Cooling Jobs, a Narrowing Trade Gap, and New Market Highs
Global equity markets finished higher for the week. In the U.S., the S&P 500 Index closed the week at a level of 6966, representing an increase of 1.58%, while the Russell Midcap Index moved +0.94% last week. Meanwhile, the Russell 2000 Index, a measure of the Nation’s smallest publicly traded firms, returned 4.68% over the week. As developed international equity performance and emerging markets were positive, returning 1.42% and 1.62%, respectively. Finally, the 10-year U.S. Treasury yield moved higher, closing the week at 4.19%.

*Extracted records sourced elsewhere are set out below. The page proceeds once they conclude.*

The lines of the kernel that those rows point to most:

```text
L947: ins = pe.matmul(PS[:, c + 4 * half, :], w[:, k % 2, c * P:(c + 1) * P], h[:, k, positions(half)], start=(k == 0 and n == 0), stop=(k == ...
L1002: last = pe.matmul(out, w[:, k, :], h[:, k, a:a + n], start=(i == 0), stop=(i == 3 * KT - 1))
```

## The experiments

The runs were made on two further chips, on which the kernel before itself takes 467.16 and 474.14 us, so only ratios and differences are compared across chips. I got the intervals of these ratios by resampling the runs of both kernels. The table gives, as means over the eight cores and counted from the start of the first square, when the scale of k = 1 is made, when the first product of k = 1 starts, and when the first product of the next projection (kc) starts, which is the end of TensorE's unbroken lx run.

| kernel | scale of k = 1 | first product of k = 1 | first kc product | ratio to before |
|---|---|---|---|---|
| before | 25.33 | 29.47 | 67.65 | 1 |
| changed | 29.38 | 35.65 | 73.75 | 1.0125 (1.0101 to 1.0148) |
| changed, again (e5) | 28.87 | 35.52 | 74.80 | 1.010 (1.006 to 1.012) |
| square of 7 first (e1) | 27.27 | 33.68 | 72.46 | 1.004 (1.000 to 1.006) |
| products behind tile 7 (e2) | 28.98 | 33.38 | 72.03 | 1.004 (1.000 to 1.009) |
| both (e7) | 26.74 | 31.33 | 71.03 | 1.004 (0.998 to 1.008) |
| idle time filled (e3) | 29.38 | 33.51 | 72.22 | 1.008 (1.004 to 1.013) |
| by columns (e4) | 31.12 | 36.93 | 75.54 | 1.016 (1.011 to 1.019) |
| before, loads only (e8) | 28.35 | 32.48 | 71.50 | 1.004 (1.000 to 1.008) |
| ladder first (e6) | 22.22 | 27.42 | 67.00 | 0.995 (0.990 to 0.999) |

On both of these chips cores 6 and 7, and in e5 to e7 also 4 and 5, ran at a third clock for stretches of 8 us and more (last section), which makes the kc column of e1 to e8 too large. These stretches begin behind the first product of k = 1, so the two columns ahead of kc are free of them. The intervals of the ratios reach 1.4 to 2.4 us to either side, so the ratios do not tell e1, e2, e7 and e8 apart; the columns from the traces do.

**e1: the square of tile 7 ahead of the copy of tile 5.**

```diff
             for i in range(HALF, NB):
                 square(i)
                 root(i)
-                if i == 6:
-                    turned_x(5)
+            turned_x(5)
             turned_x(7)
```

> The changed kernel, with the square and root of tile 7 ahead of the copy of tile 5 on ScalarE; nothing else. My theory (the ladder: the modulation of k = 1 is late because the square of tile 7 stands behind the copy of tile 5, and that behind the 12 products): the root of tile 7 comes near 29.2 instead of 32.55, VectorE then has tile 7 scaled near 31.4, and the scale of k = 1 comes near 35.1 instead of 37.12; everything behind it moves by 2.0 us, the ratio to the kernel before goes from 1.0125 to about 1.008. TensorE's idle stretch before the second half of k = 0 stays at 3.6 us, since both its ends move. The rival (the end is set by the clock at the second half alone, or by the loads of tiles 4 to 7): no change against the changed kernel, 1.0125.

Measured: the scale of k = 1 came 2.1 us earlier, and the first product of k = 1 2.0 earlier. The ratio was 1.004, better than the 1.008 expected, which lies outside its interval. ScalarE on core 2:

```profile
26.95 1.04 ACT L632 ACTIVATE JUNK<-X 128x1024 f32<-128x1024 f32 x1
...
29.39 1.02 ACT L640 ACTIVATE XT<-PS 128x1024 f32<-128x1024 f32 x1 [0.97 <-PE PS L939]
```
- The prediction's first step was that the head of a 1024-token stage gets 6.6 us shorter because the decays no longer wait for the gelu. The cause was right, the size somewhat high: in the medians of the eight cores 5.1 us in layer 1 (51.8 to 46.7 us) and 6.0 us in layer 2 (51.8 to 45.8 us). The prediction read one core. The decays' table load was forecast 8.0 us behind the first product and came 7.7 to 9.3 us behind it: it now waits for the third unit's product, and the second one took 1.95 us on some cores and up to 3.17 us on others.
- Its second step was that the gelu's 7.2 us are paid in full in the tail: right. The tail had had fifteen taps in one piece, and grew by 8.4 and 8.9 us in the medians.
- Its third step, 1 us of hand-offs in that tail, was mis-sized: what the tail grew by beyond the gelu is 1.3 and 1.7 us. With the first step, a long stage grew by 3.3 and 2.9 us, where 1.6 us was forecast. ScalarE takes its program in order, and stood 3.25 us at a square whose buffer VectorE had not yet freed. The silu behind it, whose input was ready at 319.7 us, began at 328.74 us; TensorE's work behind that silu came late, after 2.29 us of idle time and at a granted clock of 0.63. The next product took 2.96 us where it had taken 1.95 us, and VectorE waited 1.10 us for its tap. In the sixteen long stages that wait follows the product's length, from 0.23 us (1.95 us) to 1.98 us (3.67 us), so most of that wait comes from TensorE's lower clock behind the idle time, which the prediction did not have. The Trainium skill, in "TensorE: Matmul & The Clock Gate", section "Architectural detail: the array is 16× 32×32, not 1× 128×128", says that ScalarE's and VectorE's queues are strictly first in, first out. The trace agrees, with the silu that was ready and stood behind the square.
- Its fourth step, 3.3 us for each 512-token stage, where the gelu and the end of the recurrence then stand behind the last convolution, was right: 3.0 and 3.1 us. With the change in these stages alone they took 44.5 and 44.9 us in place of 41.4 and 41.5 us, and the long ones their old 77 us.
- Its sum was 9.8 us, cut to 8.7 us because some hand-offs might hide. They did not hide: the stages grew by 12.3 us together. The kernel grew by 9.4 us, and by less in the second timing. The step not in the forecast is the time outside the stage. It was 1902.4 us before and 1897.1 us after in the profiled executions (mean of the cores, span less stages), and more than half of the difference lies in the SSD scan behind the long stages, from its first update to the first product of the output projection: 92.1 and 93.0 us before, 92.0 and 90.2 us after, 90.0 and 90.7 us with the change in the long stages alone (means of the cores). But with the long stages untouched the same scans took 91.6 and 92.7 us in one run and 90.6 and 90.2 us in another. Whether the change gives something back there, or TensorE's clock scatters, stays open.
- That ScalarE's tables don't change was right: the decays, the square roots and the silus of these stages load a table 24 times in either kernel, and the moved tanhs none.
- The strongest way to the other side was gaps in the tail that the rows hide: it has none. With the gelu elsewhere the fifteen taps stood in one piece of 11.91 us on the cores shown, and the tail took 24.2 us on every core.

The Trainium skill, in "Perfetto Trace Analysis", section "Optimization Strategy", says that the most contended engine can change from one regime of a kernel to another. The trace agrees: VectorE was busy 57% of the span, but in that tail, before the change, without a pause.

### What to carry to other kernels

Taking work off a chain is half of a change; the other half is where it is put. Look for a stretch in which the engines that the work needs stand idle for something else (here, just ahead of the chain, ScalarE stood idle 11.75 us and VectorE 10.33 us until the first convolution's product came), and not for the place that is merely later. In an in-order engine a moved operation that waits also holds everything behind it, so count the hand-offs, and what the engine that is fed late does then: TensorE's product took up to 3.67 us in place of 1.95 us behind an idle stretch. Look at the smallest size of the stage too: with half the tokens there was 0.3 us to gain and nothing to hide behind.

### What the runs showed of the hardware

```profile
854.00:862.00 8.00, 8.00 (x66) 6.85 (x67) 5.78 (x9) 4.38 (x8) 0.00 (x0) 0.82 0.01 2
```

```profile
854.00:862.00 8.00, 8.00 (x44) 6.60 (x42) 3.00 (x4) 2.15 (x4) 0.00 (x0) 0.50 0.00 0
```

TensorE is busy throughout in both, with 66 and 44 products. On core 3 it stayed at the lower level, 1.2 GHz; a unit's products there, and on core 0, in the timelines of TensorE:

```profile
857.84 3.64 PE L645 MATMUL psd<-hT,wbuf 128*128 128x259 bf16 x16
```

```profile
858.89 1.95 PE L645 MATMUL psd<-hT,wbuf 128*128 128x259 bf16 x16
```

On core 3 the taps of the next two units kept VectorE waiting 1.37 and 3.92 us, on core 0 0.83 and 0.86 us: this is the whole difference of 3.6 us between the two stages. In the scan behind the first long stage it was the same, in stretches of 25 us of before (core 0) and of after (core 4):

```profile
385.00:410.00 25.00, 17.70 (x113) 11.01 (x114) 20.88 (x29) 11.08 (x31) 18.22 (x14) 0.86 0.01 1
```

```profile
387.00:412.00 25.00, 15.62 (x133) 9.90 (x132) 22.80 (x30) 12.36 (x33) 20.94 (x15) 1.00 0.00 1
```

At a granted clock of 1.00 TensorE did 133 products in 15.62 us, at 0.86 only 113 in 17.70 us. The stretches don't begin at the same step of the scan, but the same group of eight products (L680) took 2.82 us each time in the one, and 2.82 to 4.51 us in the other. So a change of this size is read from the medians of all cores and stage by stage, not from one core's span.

A heavy slate of early-January data offered a nuanced snapshot of the late-2025 U.S. economy, revealing a labor market that is cooling but still fundamentally intact alongside shifting dynamics in trade. As it relates to the labor market, we learned the following:
- JOLTS (Job Openings and Labor Turnover Survey) data for December, released last Wednesday, suggested some cooling in job openings from prior months but continued turnover dynamics, with hires and quits exhibiting mixed patterns depending on sector and region. The JOLTS framework often shows openings remaining elevated relative to historical norms, even as hiring slows in certain periods, which can impact wages and consumer confidence.
- On Thursday, weekly initial claims for unemployment pointed to a still-resilient labor market, with claims hovering near historically low ranges or modest increases around year-end adjustments, indicating continued job stability for many workers.
- The Employment Situation report released on January 9, 2026, showed that the U.S. labor market ended 2025 in a markedly slower gear, with nonfarm payrolls rising by only 50,000 jobs in December and prior months revised lower, leaving annual job gains at about 584,000, the weakest year of growth outside a recession in more than two decades. However, the U-3 unemployment rate edged down to 4.4% as the household survey recorded a larger increase in employment and a slight dip in labor force participation. In addition, the broader U-6 unemployment rate fell to 8.4%, partly due to fewer people working part-time for economic reasons. Job growth was concentrated in services—especially restaurants and bars, health care, and social assistance—while retail continued to shed jobs. Policymakers and strategists will likely continue to assess how much further the labor market may cool in 2026.
The U.S. trade deficit six months into President Donald Trump’s tariffs tumbled to its lowest level since mid-2009, with the Commerce Department reporting that, as exports rose. Imports fell, and the trade shortfall narrowed to just $29.4 billion for October, a 39% decline from the prior month, as exports increased by 2.6%. Imports slipped 3.2%, bringing the deficit to its smallest level since the second quarter of 2009, when the U.S. was emerging from the financial crisis and Great Recession. The figures capture trade activity following the launch of Trump’s “liberation day” tariffs in April 2025, which many economists and policymakers initially feared would backfire by provoking retaliation and slowing global flows of goods and services.
These economic reports portray an economy in transition, with a labor market that remains fundamentally resilient but is losing momentum, while trade and external demand are exhibiting signs of relative strength.
Best wishes for the week ahead!
Equity and Fixed Income Index returns sourced from Bloomberg on 1/9/26. The JOLTS and Employment Situation reports were sourced from the Bureau of Labor Statistics. Weekly Jobless Claims were sourced from the U.S. Department of Labor. Trade deficit data was sourced from the Commerce Department. Calendar Data from Econoday as of 1/9/26. International developed markets are measured by the MSCI EAFE Index, emerging markets are measured by the MSCI EM Index, and U.S. Large Caps are defined by the S&P 500 Index. Sector performance is measured using the GICS methodology.
Disclosures: Past performance does not guarantee future results. We have taken this information from sources that we believe to be reliable and accurate. Hennion and Walsh cannot guarantee the accuracy of said information and cannot be held liable. You cannot invest directly in an index. Diversification can help mitigate the risk and volatility in your portfolio but does not ensure a profit or guarantee against a loss.